## Instructions for the task
Report each line of the entries that contains the word "alpha", copied in full.

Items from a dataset
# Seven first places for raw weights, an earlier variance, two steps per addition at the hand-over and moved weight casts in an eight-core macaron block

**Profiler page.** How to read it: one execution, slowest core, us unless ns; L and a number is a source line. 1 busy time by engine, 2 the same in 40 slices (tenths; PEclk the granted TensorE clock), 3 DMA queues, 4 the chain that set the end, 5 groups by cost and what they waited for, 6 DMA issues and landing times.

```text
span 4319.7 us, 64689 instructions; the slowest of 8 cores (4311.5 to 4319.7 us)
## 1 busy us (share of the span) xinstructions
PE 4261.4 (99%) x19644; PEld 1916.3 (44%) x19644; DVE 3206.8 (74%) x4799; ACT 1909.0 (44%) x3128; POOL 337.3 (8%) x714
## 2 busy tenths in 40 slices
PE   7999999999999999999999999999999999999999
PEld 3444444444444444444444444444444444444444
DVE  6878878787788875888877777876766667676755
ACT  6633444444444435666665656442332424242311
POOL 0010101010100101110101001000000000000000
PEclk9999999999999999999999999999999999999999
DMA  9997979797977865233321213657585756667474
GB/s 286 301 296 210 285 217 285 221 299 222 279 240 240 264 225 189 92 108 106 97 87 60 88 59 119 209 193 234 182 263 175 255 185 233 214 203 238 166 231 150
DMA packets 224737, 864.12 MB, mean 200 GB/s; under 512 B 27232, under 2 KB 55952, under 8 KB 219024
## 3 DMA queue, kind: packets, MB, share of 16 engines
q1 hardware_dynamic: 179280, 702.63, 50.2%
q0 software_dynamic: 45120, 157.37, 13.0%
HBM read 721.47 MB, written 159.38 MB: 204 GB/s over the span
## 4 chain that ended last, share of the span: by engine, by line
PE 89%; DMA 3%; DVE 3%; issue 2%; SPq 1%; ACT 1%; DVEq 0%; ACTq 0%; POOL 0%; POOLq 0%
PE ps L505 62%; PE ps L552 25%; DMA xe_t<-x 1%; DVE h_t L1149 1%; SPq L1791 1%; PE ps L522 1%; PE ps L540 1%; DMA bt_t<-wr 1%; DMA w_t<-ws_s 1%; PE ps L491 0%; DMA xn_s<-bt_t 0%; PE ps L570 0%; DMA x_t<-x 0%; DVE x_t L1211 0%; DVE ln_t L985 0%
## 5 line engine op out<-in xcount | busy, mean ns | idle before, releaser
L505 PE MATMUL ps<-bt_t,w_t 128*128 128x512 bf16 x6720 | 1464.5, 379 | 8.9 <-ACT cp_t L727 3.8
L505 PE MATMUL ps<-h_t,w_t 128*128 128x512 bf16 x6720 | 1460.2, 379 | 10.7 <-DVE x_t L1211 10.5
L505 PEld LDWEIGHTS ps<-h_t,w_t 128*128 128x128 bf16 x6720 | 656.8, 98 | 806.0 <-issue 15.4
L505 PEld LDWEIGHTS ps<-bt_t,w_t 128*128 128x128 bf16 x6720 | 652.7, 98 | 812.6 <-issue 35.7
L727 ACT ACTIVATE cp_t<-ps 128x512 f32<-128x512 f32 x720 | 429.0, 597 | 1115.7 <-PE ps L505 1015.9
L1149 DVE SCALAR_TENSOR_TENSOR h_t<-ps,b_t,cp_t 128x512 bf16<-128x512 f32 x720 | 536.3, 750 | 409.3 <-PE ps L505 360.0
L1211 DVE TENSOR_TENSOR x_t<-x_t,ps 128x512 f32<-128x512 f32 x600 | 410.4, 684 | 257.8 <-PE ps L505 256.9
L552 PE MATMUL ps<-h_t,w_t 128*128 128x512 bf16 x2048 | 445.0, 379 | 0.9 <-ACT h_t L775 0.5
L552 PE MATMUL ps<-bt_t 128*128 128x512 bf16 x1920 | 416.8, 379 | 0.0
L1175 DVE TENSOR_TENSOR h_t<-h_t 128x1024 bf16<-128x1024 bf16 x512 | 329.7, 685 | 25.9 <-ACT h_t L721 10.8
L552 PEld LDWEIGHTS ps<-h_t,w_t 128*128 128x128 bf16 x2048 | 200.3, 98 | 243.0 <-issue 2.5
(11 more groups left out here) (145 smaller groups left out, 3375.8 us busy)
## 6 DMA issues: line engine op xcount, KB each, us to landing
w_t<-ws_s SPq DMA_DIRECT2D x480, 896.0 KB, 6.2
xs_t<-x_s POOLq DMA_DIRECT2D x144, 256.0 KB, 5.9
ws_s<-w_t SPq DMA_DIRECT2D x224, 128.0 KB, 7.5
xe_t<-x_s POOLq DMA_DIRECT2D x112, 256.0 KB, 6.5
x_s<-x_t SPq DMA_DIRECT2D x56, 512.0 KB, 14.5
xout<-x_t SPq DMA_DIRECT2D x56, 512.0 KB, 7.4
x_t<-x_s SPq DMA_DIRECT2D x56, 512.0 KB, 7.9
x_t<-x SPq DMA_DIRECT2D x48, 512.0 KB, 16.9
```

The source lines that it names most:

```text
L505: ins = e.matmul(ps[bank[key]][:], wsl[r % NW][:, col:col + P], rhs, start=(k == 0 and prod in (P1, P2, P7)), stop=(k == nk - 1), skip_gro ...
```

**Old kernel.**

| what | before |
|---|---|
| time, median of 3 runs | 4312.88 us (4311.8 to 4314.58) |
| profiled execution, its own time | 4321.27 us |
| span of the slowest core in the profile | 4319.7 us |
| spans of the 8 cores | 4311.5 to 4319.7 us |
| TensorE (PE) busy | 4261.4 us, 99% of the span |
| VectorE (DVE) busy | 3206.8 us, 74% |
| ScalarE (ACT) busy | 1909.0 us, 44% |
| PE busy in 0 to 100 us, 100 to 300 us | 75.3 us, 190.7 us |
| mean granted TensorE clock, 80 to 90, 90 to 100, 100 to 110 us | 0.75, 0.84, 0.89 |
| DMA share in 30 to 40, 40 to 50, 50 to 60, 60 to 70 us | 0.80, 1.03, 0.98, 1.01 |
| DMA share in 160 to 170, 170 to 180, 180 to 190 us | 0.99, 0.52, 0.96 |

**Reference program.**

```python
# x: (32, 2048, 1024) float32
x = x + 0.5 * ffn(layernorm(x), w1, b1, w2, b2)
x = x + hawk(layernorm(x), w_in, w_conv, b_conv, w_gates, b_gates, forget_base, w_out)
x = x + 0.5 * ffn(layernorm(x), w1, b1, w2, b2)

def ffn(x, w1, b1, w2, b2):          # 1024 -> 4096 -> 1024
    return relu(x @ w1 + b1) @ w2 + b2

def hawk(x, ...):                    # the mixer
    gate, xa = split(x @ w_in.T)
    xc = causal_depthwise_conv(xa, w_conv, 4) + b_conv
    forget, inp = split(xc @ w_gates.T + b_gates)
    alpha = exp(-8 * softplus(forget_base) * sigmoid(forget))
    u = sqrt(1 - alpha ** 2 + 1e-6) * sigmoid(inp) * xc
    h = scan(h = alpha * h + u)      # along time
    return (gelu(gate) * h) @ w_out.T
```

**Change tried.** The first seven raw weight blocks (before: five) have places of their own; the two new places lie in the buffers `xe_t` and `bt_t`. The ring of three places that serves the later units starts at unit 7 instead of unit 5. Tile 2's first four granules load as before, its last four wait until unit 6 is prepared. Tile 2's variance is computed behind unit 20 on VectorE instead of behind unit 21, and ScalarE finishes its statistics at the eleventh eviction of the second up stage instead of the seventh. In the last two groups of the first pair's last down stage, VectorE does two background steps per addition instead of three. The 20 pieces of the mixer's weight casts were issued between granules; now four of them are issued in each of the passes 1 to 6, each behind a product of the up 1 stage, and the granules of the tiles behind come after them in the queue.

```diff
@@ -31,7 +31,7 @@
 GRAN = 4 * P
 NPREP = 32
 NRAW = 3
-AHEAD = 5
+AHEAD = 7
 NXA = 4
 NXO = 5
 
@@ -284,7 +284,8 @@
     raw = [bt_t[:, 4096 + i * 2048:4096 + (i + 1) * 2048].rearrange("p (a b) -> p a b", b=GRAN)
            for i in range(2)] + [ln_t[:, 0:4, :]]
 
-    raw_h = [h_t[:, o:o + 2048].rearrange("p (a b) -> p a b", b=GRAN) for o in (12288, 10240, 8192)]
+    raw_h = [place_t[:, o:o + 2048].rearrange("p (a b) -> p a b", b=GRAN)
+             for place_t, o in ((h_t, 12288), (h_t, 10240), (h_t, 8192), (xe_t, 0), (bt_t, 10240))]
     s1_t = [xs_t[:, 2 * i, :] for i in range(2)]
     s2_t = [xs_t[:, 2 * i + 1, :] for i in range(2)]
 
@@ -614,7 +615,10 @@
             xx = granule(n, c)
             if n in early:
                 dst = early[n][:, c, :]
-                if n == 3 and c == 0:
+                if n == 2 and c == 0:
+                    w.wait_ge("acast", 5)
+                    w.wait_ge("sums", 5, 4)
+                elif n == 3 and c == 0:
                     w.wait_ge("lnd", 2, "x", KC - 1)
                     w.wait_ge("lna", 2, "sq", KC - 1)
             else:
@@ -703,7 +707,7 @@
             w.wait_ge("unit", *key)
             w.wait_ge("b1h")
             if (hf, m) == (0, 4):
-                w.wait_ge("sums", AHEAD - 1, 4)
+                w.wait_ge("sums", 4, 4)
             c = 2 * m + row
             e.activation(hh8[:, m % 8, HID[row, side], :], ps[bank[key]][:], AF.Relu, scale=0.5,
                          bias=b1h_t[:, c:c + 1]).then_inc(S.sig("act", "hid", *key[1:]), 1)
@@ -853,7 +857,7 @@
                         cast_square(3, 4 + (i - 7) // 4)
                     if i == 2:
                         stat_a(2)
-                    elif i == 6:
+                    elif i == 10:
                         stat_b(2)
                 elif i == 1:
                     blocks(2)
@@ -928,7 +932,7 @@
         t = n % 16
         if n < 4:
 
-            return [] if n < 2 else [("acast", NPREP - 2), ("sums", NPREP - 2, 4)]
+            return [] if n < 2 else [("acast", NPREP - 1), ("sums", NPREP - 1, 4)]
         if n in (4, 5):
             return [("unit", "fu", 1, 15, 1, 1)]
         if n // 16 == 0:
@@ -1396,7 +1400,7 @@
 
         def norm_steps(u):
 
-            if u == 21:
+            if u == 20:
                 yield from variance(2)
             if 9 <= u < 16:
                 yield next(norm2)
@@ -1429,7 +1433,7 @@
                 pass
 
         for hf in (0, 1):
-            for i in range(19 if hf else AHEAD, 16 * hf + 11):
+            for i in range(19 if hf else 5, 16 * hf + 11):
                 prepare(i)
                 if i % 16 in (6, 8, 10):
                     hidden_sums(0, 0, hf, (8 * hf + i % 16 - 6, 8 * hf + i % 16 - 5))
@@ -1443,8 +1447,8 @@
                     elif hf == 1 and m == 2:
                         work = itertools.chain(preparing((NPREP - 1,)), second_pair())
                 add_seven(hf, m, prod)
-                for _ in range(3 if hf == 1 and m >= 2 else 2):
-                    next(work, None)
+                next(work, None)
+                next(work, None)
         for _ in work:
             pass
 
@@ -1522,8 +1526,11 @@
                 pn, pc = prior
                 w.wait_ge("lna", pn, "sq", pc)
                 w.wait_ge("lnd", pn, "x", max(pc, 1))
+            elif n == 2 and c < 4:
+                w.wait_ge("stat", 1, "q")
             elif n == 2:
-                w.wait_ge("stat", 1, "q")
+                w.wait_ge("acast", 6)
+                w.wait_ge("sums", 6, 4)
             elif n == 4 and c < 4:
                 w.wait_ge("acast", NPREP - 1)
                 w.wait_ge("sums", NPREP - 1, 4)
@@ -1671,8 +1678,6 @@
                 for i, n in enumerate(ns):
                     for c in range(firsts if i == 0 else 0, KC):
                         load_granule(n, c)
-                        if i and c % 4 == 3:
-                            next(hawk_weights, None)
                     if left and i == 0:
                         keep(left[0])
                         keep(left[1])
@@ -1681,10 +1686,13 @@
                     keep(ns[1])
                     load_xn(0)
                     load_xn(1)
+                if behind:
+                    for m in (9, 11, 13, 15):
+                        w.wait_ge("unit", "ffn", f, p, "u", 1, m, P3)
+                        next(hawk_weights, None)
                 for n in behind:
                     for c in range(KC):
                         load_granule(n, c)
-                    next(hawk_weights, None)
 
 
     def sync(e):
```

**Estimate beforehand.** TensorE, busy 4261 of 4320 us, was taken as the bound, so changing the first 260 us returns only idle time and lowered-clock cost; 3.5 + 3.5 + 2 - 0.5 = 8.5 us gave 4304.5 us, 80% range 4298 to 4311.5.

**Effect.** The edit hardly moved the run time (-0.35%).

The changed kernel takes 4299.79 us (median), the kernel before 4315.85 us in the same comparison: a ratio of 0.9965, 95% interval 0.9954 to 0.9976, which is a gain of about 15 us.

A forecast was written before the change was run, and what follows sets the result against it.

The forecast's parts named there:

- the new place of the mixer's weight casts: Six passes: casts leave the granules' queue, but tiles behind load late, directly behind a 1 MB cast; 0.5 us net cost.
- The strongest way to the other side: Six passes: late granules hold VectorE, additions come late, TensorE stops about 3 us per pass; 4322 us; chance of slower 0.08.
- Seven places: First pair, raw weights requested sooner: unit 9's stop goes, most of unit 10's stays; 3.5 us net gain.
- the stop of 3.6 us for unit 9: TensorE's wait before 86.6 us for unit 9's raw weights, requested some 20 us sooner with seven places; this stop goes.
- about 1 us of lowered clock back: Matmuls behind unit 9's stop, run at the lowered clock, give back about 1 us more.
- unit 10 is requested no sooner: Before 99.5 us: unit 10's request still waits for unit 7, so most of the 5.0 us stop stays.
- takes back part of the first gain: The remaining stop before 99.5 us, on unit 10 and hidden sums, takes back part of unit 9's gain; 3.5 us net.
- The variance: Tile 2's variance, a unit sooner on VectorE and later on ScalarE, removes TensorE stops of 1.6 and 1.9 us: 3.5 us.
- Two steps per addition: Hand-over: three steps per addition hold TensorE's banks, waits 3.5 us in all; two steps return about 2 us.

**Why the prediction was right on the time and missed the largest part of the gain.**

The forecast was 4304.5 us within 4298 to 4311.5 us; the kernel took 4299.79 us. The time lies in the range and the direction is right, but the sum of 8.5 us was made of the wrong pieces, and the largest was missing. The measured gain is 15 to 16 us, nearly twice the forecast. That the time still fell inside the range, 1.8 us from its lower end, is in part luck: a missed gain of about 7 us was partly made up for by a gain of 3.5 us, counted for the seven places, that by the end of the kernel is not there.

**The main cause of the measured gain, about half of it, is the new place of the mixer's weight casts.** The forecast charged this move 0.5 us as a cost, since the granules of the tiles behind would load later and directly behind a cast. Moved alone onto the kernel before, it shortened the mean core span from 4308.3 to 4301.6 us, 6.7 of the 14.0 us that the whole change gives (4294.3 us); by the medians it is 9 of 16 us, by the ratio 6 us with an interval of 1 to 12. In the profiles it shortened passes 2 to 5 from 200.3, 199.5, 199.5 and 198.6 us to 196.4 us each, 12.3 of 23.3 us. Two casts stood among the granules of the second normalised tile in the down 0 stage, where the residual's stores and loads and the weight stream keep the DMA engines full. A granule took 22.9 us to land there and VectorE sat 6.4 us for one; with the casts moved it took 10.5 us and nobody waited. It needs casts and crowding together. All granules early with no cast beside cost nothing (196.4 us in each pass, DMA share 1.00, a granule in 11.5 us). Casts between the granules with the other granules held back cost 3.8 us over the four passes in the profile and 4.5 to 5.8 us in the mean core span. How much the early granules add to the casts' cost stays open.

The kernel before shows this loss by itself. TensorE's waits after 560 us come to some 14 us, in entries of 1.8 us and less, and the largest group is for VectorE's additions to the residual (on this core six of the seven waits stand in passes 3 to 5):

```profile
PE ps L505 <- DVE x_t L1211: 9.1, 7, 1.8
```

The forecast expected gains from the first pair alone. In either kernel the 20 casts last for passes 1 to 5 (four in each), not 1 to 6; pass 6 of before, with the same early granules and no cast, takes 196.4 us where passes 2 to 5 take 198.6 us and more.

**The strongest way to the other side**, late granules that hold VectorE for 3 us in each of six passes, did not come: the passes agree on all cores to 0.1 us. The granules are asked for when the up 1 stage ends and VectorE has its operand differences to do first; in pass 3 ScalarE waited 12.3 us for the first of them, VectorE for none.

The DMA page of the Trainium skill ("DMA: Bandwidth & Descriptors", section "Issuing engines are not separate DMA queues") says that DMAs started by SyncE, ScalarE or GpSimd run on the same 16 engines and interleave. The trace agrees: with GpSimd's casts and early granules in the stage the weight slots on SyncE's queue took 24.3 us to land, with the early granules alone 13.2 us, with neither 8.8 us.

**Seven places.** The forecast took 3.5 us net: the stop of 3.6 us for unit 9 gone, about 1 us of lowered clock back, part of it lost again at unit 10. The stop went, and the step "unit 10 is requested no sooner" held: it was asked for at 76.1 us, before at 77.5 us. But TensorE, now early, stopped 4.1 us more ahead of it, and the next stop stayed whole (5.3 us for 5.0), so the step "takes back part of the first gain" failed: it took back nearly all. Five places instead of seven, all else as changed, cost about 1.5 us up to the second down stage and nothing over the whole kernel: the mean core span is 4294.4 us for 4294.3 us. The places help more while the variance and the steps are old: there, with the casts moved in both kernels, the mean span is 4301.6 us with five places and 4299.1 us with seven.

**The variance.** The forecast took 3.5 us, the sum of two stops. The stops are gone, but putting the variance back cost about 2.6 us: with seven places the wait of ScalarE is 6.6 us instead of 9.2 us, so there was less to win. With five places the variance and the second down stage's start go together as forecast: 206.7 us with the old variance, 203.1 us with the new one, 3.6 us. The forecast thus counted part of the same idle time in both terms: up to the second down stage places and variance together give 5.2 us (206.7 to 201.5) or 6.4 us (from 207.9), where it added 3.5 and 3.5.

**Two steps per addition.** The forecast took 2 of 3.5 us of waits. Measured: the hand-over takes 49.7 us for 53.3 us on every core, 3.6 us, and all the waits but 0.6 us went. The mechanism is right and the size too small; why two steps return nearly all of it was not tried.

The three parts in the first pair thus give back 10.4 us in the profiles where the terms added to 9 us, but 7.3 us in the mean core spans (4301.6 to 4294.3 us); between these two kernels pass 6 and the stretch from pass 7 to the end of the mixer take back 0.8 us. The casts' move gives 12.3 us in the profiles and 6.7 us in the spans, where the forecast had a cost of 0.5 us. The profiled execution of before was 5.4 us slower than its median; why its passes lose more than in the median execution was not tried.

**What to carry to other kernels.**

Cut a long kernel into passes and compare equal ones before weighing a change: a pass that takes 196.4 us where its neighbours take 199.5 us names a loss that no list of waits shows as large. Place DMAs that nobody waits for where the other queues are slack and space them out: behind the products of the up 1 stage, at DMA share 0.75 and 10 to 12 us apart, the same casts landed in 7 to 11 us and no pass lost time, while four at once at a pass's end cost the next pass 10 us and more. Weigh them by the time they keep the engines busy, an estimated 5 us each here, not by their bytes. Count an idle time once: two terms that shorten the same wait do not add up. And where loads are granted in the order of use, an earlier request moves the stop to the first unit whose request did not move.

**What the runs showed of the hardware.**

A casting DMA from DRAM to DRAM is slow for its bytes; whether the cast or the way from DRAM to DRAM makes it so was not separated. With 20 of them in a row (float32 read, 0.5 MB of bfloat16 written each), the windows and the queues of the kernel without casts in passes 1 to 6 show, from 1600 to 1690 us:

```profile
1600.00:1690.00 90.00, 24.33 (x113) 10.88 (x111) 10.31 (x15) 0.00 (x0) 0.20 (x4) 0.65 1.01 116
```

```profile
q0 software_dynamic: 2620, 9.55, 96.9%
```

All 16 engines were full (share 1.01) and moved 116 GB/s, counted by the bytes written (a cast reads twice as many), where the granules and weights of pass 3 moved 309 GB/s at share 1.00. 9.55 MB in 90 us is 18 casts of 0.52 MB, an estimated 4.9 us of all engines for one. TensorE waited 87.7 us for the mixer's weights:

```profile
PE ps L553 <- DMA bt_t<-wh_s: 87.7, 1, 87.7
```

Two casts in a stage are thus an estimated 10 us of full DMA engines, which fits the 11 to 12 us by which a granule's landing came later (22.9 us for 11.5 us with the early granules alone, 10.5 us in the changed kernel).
--
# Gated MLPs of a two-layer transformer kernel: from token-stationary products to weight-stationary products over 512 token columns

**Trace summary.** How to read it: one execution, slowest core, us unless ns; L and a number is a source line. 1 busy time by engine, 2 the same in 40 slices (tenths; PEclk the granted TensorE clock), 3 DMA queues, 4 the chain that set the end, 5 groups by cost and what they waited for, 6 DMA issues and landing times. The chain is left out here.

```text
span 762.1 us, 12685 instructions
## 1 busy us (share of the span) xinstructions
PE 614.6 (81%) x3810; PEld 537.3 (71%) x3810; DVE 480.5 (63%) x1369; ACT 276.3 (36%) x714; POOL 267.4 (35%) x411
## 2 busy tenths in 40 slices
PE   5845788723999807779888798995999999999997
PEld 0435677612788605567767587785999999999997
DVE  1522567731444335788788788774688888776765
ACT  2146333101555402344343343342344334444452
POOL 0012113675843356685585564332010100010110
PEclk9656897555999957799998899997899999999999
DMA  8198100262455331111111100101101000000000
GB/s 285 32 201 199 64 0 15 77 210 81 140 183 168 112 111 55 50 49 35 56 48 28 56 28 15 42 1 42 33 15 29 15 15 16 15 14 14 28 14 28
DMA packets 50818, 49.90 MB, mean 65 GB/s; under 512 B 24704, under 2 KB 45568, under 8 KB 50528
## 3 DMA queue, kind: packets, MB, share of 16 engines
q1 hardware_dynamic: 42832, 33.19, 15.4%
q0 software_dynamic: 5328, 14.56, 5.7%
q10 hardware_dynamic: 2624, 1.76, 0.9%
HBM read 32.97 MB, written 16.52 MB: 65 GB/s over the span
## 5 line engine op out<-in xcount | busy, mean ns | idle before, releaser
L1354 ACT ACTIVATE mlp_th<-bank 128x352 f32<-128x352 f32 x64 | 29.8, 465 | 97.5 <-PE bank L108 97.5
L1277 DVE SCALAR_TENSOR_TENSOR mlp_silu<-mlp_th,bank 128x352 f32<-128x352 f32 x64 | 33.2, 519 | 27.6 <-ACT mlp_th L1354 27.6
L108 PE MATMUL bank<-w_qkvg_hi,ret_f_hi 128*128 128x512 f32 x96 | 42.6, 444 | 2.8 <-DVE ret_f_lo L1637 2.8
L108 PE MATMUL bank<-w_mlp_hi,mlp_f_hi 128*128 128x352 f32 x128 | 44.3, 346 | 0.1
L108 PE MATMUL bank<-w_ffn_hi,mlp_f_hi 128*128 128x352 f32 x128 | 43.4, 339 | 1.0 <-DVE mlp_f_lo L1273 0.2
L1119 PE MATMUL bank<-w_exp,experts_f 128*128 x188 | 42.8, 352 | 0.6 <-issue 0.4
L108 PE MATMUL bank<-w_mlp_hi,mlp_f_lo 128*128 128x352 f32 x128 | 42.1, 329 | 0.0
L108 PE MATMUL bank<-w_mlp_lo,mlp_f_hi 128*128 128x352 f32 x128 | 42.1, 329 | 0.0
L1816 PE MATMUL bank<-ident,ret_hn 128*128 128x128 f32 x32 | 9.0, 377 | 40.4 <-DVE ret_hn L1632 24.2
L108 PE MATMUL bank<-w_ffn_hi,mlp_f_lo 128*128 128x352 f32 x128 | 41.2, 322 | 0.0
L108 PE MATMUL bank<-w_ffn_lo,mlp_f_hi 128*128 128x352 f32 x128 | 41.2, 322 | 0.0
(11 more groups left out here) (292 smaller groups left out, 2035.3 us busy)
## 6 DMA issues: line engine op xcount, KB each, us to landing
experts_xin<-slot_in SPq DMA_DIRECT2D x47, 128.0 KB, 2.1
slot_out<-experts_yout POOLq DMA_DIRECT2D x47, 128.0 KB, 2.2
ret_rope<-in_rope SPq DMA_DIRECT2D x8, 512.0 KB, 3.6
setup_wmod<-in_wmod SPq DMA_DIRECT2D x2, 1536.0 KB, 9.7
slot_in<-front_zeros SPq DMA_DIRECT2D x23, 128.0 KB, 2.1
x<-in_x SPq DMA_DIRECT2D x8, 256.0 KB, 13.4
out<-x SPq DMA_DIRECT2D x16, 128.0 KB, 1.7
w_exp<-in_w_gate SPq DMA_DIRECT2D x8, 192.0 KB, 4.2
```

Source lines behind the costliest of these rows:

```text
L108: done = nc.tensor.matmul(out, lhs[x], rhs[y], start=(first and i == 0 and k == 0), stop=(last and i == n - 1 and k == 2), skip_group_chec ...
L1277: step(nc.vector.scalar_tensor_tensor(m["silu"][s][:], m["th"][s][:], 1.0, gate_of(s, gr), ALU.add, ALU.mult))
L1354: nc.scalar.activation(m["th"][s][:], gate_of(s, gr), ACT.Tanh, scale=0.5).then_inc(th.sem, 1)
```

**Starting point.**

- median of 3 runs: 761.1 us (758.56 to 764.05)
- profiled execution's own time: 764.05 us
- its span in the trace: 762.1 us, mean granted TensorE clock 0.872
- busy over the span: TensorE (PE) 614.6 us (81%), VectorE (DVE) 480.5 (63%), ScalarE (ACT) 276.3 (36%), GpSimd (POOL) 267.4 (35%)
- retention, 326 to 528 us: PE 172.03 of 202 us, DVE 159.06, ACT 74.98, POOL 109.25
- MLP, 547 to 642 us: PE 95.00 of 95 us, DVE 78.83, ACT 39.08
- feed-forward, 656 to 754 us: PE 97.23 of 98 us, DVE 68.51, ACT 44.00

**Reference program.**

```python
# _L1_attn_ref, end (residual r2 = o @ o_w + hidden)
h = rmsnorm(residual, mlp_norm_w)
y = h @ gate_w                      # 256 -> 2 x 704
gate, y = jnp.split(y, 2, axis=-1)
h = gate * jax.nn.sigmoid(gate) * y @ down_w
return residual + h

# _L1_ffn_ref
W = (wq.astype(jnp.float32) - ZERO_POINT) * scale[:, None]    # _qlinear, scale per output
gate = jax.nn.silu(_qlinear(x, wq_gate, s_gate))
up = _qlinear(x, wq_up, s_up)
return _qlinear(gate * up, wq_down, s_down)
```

## Output of the task
    alpha = exp(-8 * softplus(forget_base) * sigmoid(forget))
    u = sqrt(1 - alpha ** 2 + 1e-6) * sigmoid(inp) * xc
    h = scan(h = alpha * h + u)      # along time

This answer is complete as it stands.